- The Bank Of Israel (BOI) intends to launch the Central Bank Digital Currency (CBDC), the digital shekel.
- The Bank has yet to arrive at a formal decision, but it has indicated some justifications for issuing a CBDC.
- Notably, the regulator has given probable reasons for issuing digital currency in the coming future.
On April 17, the Bank of Israel (BOI) asserted that it is potentially preparing an action plan to issue a government-backed Central Bank Digital Currency (CBDC). However, it has yet to make any formal decision on the same. The BOI Steering Committee outlined possible scenarios for developing and deploying a CBDC, “SHAKED.” The regulator has debated some circumstances that would facilitate a favorable decision.
The Bank has identified five major factors that could influence a decision on issuing a digital shekel. The 21-page paper noted that the increased adoption of stablecoins might impair the payment system. Before that, it stated that the stablecoins not pegged to the Shekel might also harm the monetary transmission.
“At this point, there are no signs of substantial adoption of stablecoins as a means of payment in Israel. However, paying habits of the public might change rapidly, for instance, in a scenario of issuance by a major private sector entity.”

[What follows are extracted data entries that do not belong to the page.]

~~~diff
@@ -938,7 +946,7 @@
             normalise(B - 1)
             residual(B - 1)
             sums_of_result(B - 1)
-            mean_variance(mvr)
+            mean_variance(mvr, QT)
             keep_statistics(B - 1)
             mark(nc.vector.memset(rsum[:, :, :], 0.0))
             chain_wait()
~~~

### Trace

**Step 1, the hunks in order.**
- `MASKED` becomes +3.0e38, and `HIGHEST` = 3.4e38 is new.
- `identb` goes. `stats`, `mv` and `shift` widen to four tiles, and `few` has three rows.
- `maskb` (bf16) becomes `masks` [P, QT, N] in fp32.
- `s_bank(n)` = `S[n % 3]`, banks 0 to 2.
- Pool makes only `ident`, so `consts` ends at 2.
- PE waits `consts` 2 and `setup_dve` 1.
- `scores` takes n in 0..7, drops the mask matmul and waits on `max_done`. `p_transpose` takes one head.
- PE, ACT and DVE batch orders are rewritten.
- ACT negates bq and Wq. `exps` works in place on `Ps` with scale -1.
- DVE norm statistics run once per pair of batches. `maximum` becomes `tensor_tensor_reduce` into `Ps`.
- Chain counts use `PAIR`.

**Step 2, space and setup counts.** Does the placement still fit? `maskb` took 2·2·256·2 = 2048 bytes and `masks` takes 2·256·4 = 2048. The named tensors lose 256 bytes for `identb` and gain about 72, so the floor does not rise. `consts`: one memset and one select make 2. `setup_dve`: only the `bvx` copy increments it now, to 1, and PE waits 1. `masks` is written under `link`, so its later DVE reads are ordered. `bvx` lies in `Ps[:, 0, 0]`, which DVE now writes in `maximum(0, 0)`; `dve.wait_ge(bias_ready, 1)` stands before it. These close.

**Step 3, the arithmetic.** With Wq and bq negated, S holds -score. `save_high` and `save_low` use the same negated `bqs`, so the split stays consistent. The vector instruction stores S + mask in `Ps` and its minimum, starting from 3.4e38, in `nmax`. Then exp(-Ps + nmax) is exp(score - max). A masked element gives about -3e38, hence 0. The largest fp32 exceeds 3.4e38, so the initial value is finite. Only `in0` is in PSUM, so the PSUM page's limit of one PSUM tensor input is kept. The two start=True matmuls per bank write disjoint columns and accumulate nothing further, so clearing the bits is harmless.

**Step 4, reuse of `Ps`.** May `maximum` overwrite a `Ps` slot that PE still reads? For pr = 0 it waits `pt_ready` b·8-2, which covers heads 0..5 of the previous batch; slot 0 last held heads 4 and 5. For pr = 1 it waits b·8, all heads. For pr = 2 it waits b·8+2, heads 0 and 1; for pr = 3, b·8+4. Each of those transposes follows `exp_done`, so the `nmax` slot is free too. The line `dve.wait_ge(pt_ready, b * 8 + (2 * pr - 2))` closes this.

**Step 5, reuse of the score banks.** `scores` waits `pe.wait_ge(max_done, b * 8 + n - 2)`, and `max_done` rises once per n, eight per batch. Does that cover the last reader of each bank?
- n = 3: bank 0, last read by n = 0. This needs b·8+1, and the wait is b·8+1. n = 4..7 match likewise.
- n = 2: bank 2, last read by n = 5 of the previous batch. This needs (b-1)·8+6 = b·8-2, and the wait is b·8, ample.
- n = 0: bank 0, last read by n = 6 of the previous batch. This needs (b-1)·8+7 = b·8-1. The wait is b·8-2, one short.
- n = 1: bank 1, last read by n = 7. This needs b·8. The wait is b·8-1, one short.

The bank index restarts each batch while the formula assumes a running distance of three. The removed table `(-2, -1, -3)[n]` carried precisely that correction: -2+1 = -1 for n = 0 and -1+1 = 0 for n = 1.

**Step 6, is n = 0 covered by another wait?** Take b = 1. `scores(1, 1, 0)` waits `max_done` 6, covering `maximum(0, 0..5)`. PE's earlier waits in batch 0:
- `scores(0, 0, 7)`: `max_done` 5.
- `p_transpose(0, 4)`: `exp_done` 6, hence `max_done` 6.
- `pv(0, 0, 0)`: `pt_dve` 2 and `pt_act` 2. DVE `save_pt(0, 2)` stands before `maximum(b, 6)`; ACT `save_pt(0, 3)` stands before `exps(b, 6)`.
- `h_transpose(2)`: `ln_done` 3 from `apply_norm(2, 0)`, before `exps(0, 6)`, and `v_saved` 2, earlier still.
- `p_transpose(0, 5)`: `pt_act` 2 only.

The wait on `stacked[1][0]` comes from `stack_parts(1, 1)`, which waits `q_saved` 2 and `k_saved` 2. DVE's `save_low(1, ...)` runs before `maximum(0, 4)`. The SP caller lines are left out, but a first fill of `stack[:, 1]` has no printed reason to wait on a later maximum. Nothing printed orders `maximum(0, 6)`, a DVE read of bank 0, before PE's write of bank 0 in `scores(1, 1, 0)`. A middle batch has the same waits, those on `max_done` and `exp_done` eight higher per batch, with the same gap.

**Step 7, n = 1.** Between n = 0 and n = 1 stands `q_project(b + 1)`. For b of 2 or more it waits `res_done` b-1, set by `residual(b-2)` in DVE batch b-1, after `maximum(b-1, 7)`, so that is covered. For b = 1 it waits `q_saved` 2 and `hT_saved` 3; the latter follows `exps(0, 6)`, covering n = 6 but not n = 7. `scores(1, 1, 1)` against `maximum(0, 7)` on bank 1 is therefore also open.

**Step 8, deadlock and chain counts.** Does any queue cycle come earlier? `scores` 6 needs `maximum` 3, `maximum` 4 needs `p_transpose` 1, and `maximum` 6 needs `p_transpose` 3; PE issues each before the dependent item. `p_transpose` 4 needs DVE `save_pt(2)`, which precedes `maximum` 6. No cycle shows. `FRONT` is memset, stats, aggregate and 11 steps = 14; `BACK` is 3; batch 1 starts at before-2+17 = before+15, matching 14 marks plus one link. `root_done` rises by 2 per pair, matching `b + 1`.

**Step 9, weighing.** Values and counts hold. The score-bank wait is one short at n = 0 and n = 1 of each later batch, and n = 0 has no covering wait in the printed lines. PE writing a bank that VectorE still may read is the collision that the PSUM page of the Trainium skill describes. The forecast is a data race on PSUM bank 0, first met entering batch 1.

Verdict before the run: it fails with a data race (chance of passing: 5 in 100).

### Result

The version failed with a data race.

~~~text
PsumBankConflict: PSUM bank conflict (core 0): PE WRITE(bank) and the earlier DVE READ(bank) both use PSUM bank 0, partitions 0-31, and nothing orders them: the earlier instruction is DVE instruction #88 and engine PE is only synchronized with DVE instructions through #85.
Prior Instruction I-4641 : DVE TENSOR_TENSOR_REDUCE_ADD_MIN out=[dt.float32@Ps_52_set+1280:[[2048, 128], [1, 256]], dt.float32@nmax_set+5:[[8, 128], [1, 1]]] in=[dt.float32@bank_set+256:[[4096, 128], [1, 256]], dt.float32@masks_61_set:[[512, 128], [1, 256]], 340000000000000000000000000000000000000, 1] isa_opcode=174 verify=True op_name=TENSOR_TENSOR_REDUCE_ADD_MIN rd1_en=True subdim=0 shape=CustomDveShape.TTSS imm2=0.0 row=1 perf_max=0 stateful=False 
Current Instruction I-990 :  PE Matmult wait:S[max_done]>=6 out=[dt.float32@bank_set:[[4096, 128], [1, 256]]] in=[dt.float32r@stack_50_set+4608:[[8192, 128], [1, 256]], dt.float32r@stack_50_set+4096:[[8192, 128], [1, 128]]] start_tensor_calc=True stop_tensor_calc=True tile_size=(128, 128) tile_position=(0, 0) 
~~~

BOI’s justification for issuing CBDC
Another potential drive is CBDC issuance by other countries, including the U.S. and the European Union. Most of Israel’s trade and capital flows dominate in dollars and euros. A CBDC enabling international payments with these economies would significantly improve efficiency. Notably, if enough countries want to issue a CBDC, this could tip the scales and force Israel to be in line.
On the other hand, the committee noted that another potential drive would be the decline in the use of cash in Israel. As money is used in a significant portion of consumer transactions in Israel, changing the public’s payment habits may lead to a shift from using the central bank fiat. The BOI does not want this scenario or other private entities controlling payments. So, CBDC could be a favorable solution.
The final two factors elaborated on the risks and opportunities in the domestic payment system. Various countries always view CBDCs as a tool to force interoperability among payment systems and prevent private walled gardens from becoming dominant. Conversely, the BOI sees the digital Shekel as a potential competitor that could deal with some segments. Notably, technological developments could deliver efficient and secure platforms for CBDC use. However, the full extent of these benefits is quite challenging to assess at this stage.
Israel seems to be shadowing the United States regarding crypto regulation. Early this year, the country’s regulator proposed legislation classifying crypto assets as securities. The regulator outlined its purpose to achieve the double value of responding to risks associated with investing in digital assets and giving authority means to adopt a regulation.